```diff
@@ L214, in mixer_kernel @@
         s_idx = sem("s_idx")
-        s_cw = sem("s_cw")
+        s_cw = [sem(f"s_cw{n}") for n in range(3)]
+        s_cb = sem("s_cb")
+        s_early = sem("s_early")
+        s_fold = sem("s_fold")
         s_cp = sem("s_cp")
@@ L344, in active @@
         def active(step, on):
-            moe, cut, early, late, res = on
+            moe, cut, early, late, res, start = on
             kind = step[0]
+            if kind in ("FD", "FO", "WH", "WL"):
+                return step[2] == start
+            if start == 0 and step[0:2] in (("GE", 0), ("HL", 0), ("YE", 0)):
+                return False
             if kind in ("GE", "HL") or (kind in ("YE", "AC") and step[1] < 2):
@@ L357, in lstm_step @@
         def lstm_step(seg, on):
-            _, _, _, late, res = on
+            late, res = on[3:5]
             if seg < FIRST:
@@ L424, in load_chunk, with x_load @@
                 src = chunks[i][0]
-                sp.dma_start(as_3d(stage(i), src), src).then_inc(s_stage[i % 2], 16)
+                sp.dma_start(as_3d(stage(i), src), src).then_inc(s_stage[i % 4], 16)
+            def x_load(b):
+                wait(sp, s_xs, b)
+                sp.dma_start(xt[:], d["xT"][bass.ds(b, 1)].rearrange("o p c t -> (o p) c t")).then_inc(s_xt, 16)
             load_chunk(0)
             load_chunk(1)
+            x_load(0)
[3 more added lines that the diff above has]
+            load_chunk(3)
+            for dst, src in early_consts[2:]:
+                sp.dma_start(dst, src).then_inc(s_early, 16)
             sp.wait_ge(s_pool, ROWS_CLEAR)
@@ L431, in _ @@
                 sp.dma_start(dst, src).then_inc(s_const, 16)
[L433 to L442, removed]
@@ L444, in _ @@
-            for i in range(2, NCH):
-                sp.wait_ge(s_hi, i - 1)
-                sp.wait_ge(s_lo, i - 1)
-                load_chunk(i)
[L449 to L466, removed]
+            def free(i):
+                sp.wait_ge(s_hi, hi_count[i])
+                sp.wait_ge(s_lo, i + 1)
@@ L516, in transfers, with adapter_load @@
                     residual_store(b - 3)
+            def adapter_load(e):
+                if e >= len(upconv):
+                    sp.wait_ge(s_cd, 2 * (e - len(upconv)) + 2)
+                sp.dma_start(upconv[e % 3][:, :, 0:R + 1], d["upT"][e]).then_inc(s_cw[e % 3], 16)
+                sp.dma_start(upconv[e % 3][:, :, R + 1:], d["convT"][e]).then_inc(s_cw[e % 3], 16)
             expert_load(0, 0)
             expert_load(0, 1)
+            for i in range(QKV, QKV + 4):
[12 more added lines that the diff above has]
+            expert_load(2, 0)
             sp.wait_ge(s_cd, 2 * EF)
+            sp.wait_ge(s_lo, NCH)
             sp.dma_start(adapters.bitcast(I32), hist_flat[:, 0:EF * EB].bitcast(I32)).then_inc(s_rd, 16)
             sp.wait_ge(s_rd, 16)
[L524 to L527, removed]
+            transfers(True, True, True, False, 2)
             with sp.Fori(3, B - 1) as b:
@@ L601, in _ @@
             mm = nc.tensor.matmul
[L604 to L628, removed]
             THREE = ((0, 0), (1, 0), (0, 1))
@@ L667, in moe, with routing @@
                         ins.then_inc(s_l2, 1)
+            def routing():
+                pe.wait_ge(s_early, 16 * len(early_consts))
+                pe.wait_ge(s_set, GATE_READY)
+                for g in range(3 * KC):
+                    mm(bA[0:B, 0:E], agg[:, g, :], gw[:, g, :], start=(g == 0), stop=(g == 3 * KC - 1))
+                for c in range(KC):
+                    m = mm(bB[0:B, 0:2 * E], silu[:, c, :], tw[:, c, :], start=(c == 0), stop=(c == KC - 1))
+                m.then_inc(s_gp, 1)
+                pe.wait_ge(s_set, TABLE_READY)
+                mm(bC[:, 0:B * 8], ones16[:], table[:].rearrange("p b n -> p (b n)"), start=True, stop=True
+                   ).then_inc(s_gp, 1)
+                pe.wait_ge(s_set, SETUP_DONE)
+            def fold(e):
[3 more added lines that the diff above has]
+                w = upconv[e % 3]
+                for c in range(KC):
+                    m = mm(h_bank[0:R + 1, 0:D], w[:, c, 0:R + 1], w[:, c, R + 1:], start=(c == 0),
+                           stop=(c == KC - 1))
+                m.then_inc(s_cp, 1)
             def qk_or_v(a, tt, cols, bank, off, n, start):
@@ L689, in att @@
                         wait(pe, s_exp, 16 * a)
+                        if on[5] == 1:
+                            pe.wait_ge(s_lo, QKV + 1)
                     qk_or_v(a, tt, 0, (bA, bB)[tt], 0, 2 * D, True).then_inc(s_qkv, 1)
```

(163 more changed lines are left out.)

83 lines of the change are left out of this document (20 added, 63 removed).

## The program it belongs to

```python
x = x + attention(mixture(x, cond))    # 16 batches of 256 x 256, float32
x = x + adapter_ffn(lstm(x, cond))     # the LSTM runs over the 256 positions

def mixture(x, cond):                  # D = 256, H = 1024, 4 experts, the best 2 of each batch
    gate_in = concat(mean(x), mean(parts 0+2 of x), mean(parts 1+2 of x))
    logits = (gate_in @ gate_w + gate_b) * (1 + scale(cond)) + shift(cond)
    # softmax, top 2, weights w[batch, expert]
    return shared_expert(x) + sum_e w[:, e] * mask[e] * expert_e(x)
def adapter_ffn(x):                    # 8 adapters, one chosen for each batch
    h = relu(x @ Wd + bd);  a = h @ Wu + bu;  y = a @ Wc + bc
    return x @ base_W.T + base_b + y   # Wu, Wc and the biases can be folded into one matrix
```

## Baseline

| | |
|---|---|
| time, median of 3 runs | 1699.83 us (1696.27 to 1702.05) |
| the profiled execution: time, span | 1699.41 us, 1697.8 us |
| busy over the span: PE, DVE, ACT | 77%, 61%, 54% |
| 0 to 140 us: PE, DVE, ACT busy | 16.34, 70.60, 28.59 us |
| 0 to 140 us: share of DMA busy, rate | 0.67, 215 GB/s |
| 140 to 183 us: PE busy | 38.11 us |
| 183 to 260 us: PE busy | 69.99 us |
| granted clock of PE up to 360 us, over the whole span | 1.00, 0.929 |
########
*Task instructions*
Transcribe every entry verbatim.

*Expected output*
```diff
@@ L214, in mixer_kernel @@
         s_idx = sem("s_idx")
-        s_cw = sem("s_cw")
+        s_cw = [sem(f"s_cw{n}") for n in range(3)]
+        s_cb = sem("s_cb")
+        s_early = sem("s_early")
+        s_fold = sem("s_fold")
         s_cp = sem("s_cp")
@@ L344, in active @@
         def active(step, on):
-            moe, cut, early, late, res = on
+            moe, cut, early, late, res, start = on
             kind = step[0]
+            if kind in ("FD", "FO", "WH", "WL"):
+                return step[2] == start
+            if start == 0 and step[0:2] in (("GE", 0), ("HL", 0), ("YE", 0)):
+                return False
             if kind in ("GE", "HL") or (kind in ("YE", "AC") and step[1] < 2):
@@ L357, in lstm_step @@
         def lstm_step(seg, on):
-            _, _, _, late, res = on
+            late, res = on[3:5]
             if seg < FIRST:
@@ L424, in load_chunk, with x_load @@
                 src = chunks[i][0]
-                sp.dma_start(as_3d(stage(i), src), src).then_inc(s_stage[i % 2], 16)
+                sp.dma_start(as_3d(stage(i), src), src).then_inc(s_stage[i % 4], 16)
+            def x_load(b):
+                wait(sp, s_xs, b)
+                sp.dma_start(xt[:], d["xT"][bass.ds(b, 1)].rearrange("o p c t -> (o p) c t")).then_inc(s_xt, 16)
             load_chunk(0)
             load_chunk(1)
+            x_load(0)
[3 more added lines that the diff above has]
+            load_chunk(3)
+            for dst, src in early_consts[2:]:
+                sp.dma_start(dst, src).then_inc(s_early, 16)
             sp.wait_ge(s_pool, ROWS_CLEAR)
@@ L431, in _ @@
                 sp.dma_start(dst, src).then_inc(s_const, 16)
[L433 to L442, removed]
@@ L444, in _ @@
-            for i in range(2, NCH):
-                sp.wait_ge(s_hi, i - 1)
-                sp.wait_ge(s_lo, i - 1)
-                load_chunk(i)
[L449 to L466, removed]
+            def free(i):
+                sp.wait_ge(s_hi, hi_count[i])
+                sp.wait_ge(s_lo, i + 1)
@@ L516, in transfers, with adapter_load @@
                     residual_store(b - 3)
+            def adapter_load(e):
+                if e >= len(upconv):
+                    sp.wait_ge(s_cd, 2 * (e - len(upconv)) + 2)
+                sp.dma_start(upconv[e % 3][:, :, 0:R + 1], d["upT"][e]).then_inc(s_cw[e % 3], 16)
+                sp.dma_start(upconv[e % 3][:, :, R + 1:], d["convT"][e]).then_inc(s_cw[e % 3], 16)
             expert_load(0, 0)
             expert_load(0, 1)
+            for i in range(QKV, QKV + 4):
[12 more added lines that the diff above has]
+            expert_load(2, 0)
             sp.wait_ge(s_cd, 2 * EF)
+            sp.wait_ge(s_lo, NCH)
             sp.dma_start(adapters.bitcast(I32), hist_flat[:, 0:EF * EB].bitcast(I32)).then_inc(s_rd, 16)
             sp.wait_ge(s_rd, 16)
[L524 to L527, removed]
+            transfers(True, True, True, False, 2)
             with sp.Fori(3, B - 1) as b:
@@ L601, in _ @@
             mm = nc.tensor.matmul
[L604 to L628, removed]
             THREE = ((0, 0), (1, 0), (0, 1))
@@ L667, in moe, with routing @@
                         ins.then_inc(s_l2, 1)
+            def routing():
+                pe.wait_ge(s_early, 16 * len(early_consts))
+                pe.wait_ge(s_set, GATE_READY)
+                for g in range(3 * KC):
+                    mm(bA[0:B, 0:E], agg[:, g, :], gw[:, g, :], start=(g == 0), stop=(g == 3 * KC - 1))
+                for c in range(KC):
+                    m = mm(bB[0:B, 0:2 * E], silu[:, c, :], tw[:, c, :], start=(c == 0), stop=(c == KC - 1))
+                m.then_inc(s_gp, 1)
+                pe.wait_ge(s_set, TABLE_READY)
+                mm(bC[:, 0:B * 8], ones16[:], table[:].rearrange("p b n -> p (b n)"), start=True, stop=True
+                   ).then_inc(s_gp, 1)
+                pe.wait_ge(s_set, SETUP_DONE)
+            def fold(e):
[3 more added lines that the diff above has]
+                w = upconv[e % 3]
+                for c in range(KC):
+                    m = mm(h_bank[0:R + 1, 0:D], w[:, c, 0:R + 1], w[:, c, R + 1:], start=(c == 0),
+                           stop=(c == KC - 1))
+                m.then_inc(s_cp, 1)
             def qk_or_v(a, tt, cols, bank, off, n, start):
@@ L689, in att @@
                         wait(pe, s_exp, 16 * a)
+                        if on[5] == 1:
+                            pe.wait_ge(s_lo, QKV + 1)
                     qk_or_v(a, tt, 0, (bA, bB)[tt], 0, 2 * D, True).then_inc(s_qkv, 1)
```

(163 more changed lines are left out.)

83 lines of the change are left out of this document (20 added, 63 removed).

## The program it belongs to

```python
x = x + attention(mixture(x, cond))    # 16 batches of 256 x 256, float32
x = x + adapter_ffn(lstm(x, cond))     # the LSTM runs over the 256 positions

def mixture(x, cond):                  # D = 256, H = 1024, 4 experts, the best 2 of each batch
    gate_in = concat(mean(x), mean(parts 0+2 of x), mean(parts 1+2 of x))
    logits = (gate_in @ gate_w + gate_b) * (1 + scale(cond)) + shift(cond)
    # softmax, top 2, weights w[batch, expert]
    return shared_expert(x) + sum_e w[:, e] * mask[e] * expert_e(x)
def adapter_ffn(x):                    # 8 adapters, one chosen for each batch
    h = relu(x @ Wd + bd);  a = h @ Wu + bu;  y = a @ Wc + bc
    return x @ base_W.T + base_b + y   # Wu, Wc and the biases can be folded into one matrix
```

## Baseline

| | |
|---|---|
| time, median of 3 runs | 1699.83 us (1696.27 to 1702.05) |
| the profiled execution: time, span | 1699.41 us, 1697.8 us |
| busy over the span: PE, DVE, ACT | 77%, 61%, 54% |
| 0 to 140 us: PE, DVE, ACT busy | 16.34, 70.60, 28.59 us |
| 0 to 140 us: share of DMA busy, rate | 0.67, 215 GB/s |
| 140 to 183 us: PE busy | 38.11 us |
| 183 to 260 us: PE busy | 69.99 us |
| granted clock of PE up to 360 us, over the whole span | 1.00, 0.929 |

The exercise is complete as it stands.